---------- Data under study ----------

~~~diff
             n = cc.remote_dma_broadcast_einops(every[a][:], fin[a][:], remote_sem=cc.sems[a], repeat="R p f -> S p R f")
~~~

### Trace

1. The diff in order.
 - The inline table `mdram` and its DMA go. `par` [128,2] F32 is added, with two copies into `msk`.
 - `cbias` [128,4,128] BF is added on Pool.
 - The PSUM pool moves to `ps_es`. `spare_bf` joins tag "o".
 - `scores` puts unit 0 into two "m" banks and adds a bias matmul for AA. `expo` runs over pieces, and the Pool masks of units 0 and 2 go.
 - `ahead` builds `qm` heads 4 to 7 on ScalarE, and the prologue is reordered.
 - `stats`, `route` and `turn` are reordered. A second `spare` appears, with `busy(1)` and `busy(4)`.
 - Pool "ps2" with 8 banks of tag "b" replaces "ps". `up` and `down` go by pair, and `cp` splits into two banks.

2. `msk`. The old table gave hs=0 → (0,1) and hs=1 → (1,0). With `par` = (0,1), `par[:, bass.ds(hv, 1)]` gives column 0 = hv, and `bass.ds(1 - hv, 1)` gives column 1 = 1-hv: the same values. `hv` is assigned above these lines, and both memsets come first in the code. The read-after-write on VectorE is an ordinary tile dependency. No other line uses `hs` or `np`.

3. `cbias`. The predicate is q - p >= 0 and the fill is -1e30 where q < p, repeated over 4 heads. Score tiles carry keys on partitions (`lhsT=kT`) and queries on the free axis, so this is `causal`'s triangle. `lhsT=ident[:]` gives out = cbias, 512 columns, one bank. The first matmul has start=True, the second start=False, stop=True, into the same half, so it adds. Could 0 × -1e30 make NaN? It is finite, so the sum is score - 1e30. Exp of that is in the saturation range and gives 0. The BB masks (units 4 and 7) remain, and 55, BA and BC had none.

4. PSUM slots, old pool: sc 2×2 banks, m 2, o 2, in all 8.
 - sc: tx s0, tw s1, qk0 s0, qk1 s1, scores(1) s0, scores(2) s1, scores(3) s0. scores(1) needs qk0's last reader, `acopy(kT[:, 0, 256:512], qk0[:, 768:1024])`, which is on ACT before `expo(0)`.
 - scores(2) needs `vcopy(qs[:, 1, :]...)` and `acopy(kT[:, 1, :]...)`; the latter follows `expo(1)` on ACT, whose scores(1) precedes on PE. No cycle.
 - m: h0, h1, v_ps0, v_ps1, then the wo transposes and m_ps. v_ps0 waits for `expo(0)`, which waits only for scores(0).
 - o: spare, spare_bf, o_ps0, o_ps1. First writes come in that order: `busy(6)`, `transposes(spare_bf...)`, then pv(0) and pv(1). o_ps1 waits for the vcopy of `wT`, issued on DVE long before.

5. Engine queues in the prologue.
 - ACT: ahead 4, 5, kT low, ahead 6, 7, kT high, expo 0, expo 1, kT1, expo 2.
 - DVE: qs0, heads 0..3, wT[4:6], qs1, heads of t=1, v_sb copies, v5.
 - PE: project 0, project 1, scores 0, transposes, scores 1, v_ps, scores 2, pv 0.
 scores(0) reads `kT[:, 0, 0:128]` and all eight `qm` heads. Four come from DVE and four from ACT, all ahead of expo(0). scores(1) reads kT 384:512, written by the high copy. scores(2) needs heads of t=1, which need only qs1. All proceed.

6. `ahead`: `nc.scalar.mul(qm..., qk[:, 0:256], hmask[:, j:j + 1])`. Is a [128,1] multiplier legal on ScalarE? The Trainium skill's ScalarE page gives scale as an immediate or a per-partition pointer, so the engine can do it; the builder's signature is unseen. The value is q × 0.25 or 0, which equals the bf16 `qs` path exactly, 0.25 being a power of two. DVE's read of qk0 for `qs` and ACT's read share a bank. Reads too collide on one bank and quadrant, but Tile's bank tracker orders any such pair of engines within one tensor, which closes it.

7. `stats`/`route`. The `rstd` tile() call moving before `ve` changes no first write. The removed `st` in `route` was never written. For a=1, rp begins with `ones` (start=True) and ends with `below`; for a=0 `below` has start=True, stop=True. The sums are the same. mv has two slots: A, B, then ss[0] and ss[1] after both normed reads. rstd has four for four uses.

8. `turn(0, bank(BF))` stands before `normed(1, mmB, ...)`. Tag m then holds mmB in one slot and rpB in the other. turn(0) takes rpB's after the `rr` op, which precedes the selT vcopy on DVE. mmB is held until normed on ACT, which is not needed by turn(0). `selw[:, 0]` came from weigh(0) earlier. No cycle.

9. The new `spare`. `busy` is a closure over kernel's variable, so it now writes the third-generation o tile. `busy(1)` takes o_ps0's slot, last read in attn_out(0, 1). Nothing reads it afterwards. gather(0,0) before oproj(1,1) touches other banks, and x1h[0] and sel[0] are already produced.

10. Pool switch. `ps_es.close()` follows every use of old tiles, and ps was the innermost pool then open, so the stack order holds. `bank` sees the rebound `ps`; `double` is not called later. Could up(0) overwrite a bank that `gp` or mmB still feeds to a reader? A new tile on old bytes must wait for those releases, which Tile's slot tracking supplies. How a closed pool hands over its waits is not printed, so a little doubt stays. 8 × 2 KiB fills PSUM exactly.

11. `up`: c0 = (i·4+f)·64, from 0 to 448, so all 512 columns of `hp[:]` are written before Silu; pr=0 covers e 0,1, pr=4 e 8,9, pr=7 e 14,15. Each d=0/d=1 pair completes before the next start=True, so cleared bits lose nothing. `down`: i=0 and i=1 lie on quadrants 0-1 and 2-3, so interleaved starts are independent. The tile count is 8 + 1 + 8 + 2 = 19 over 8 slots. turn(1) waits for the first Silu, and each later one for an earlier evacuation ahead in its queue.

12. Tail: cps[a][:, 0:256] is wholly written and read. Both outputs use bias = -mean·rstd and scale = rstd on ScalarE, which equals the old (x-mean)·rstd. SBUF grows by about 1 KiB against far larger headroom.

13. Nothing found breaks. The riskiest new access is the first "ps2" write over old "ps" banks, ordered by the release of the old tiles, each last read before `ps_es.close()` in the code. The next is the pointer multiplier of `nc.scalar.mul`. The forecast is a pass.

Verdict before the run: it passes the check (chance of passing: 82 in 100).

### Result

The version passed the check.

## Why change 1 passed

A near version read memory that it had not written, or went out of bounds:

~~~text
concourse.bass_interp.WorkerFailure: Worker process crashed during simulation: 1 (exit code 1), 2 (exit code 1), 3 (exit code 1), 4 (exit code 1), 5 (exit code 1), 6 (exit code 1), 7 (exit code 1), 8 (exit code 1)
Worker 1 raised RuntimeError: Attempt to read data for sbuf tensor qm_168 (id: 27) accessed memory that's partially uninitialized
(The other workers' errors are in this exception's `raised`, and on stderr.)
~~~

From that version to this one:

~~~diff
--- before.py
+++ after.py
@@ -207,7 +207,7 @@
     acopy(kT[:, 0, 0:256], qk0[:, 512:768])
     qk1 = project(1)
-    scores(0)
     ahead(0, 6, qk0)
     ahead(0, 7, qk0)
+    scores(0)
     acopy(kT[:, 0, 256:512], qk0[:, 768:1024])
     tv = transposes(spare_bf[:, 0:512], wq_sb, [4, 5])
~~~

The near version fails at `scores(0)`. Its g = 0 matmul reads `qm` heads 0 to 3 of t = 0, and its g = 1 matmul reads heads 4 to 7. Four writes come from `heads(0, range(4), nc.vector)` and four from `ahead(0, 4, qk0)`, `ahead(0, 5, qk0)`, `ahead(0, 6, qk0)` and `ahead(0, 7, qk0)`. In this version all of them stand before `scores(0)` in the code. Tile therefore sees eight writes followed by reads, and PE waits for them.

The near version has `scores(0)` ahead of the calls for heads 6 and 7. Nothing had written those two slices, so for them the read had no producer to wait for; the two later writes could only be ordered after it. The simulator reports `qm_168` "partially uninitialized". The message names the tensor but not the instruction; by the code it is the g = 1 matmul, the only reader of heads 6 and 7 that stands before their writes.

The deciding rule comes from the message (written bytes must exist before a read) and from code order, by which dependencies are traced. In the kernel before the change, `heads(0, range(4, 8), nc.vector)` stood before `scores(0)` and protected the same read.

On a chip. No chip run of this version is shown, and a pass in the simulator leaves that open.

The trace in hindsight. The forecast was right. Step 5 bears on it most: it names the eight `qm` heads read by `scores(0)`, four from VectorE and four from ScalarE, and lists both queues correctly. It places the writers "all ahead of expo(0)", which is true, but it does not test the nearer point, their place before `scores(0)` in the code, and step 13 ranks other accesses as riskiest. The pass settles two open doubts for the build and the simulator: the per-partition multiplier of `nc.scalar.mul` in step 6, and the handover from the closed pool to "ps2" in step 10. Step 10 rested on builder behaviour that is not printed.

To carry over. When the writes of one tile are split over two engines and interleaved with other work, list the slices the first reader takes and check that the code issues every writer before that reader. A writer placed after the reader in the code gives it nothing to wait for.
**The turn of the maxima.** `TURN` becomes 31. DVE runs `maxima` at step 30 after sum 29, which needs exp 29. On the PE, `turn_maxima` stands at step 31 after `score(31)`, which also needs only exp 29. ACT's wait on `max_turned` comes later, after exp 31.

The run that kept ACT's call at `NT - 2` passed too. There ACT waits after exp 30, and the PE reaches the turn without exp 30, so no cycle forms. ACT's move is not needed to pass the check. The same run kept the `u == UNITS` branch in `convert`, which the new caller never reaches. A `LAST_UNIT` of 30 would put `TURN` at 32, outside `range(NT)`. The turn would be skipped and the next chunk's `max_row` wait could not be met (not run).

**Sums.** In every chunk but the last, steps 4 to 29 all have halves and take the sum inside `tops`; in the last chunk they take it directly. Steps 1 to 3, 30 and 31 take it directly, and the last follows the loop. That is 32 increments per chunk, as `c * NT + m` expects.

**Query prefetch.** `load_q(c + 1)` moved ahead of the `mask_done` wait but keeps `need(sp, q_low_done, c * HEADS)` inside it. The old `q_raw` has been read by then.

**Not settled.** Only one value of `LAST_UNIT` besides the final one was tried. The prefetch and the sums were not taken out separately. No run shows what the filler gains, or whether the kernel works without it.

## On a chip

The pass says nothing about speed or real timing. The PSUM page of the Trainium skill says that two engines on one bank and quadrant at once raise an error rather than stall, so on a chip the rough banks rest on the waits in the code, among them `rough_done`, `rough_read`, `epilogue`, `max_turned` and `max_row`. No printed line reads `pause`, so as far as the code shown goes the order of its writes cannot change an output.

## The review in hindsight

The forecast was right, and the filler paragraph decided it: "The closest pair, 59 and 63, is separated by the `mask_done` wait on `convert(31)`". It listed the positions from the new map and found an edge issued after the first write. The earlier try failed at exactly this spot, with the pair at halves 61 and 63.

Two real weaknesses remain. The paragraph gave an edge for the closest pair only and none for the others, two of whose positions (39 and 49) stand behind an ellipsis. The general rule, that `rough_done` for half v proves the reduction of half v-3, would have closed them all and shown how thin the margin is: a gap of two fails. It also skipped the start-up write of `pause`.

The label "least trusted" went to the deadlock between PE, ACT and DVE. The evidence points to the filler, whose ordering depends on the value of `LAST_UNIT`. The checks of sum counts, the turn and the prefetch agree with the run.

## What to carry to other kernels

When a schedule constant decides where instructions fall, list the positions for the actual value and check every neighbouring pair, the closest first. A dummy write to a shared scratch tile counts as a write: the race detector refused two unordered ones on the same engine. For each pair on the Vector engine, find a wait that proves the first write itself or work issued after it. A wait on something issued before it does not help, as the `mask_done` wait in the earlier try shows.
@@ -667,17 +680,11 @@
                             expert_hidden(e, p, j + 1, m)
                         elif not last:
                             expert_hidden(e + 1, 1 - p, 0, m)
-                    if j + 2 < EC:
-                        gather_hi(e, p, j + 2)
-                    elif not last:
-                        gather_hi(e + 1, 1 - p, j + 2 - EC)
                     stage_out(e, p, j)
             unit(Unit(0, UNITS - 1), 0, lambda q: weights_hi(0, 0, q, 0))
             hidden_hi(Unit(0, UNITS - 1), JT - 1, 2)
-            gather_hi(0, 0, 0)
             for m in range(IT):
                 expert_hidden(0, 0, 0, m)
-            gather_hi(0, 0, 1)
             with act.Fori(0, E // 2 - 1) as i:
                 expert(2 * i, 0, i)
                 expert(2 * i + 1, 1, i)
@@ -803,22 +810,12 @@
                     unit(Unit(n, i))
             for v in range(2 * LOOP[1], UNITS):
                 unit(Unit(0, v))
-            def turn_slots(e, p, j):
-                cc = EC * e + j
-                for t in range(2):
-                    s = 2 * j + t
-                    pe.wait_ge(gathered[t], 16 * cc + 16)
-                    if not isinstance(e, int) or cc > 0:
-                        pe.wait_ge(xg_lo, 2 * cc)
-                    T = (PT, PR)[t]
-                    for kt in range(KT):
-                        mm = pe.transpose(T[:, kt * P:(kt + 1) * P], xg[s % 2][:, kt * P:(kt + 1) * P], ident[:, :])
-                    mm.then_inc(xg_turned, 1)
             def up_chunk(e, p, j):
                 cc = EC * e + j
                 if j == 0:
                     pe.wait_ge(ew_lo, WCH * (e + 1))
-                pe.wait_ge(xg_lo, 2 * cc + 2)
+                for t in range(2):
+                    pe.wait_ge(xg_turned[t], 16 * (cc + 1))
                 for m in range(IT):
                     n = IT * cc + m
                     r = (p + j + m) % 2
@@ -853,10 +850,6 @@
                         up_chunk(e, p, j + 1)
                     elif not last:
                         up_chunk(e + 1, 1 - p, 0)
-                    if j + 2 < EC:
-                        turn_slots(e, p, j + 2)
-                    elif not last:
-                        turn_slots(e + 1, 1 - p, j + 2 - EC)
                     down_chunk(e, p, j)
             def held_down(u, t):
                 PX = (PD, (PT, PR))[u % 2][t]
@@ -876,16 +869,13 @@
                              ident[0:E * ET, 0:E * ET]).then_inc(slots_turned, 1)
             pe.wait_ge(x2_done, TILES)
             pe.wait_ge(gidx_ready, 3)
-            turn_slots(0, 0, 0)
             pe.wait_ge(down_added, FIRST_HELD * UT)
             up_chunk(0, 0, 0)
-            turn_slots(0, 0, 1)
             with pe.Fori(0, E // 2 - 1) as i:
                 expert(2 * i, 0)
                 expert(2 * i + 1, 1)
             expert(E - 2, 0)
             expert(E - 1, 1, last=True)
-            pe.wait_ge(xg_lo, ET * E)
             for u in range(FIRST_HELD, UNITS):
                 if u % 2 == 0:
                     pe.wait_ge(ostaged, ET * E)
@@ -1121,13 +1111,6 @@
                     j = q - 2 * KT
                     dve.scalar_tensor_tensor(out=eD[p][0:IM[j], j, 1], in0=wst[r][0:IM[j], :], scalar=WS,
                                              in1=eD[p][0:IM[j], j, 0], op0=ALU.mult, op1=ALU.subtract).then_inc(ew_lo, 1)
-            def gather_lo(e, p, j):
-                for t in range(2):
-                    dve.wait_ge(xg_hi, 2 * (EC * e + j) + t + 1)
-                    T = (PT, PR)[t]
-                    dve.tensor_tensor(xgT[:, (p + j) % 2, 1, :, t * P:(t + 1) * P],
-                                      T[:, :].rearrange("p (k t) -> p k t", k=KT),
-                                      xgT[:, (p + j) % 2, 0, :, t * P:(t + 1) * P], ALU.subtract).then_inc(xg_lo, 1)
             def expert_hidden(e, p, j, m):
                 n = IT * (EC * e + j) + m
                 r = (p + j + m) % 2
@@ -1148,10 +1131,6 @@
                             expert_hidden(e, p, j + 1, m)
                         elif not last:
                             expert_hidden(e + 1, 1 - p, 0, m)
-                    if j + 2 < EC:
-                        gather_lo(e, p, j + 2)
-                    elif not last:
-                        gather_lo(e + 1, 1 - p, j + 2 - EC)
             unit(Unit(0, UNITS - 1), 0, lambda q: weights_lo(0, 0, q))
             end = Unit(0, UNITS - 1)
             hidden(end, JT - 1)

----------

**Task statement**
Reproduce exactly the lines of the records above from the one with "prologue is reordered." to the one with "- m: h0, h1, v_ps0, v_ps1, then", both included, and leave out everything else.

**Worked solution**
 - `ahead` builds `qm` heads 4 to 7 on ScalarE, and the prologue is reordered.
 - `stats`, `route` and `turn` are reordered. A second `spare` appears, with `busy(1)` and `busy(4)`.
 - Pool "ps2" with 8 banks of tag "b" replaces "ps". `up` and `down` go by pair, and `cp` splits into two banks.

2. `msk`. The old table gave hs=0 → (0,1) and hs=1 → (1,0). With `par` = (0,1), `par[:, bass.ds(hv, 1)]` gives column 0 = hv, and `bass.ds(1 - hv, 1)` gives column 1 = 1-hv: the same values. `hv` is assigned above these lines, and both memsets come first in the code. The read-after-write on VectorE is an ordinary tile dependency. No other line uses `hs` or `np`.

3. `cbias`. The predicate is q - p >= 0 and the fill is -1e30 where q < p, repeated over 4 heads. Score tiles carry keys on partitions (`lhsT=kT`) and queries on the free axis, so this is `causal`'s triangle. `lhsT=ident[:]` gives out = cbias, 512 columns, one bank. The first matmul has start=True, the second start=False, stop=True, into the same half, so it adds. Could 0 × -1e30 make NaN? It is finite, so the sum is score - 1e30. Exp of that is in the saturation range and gives 0. The BB masks (units 4 and 7) remain, and 55, BA and BC had none.

4. PSUM slots, old pool: sc 2×2 banks, m 2, o 2, in all 8.
 - sc: tx s0, tw s1, qk0 s0, qk1 s1, scores(1) s0, scores(2) s1, scores(3) s0. scores(1) needs qk0's last reader, `acopy(kT[:, 0, 256:512], qk0[:, 768:1024])`, which is on ACT before `expo(0)`.
 - scores(2) needs `vcopy(qs[:, 1, :]...)` and `acopy(kT[:, 1, :]...)`; the latter follows `expo(1)` on ACT, whose scores(1) precedes on PE. No cycle.
 - m: h0, h1, v_ps0, v_ps1, then the wo transposes and m_ps. v_ps0 waits for `expo(0)`, which waits only for scores(0).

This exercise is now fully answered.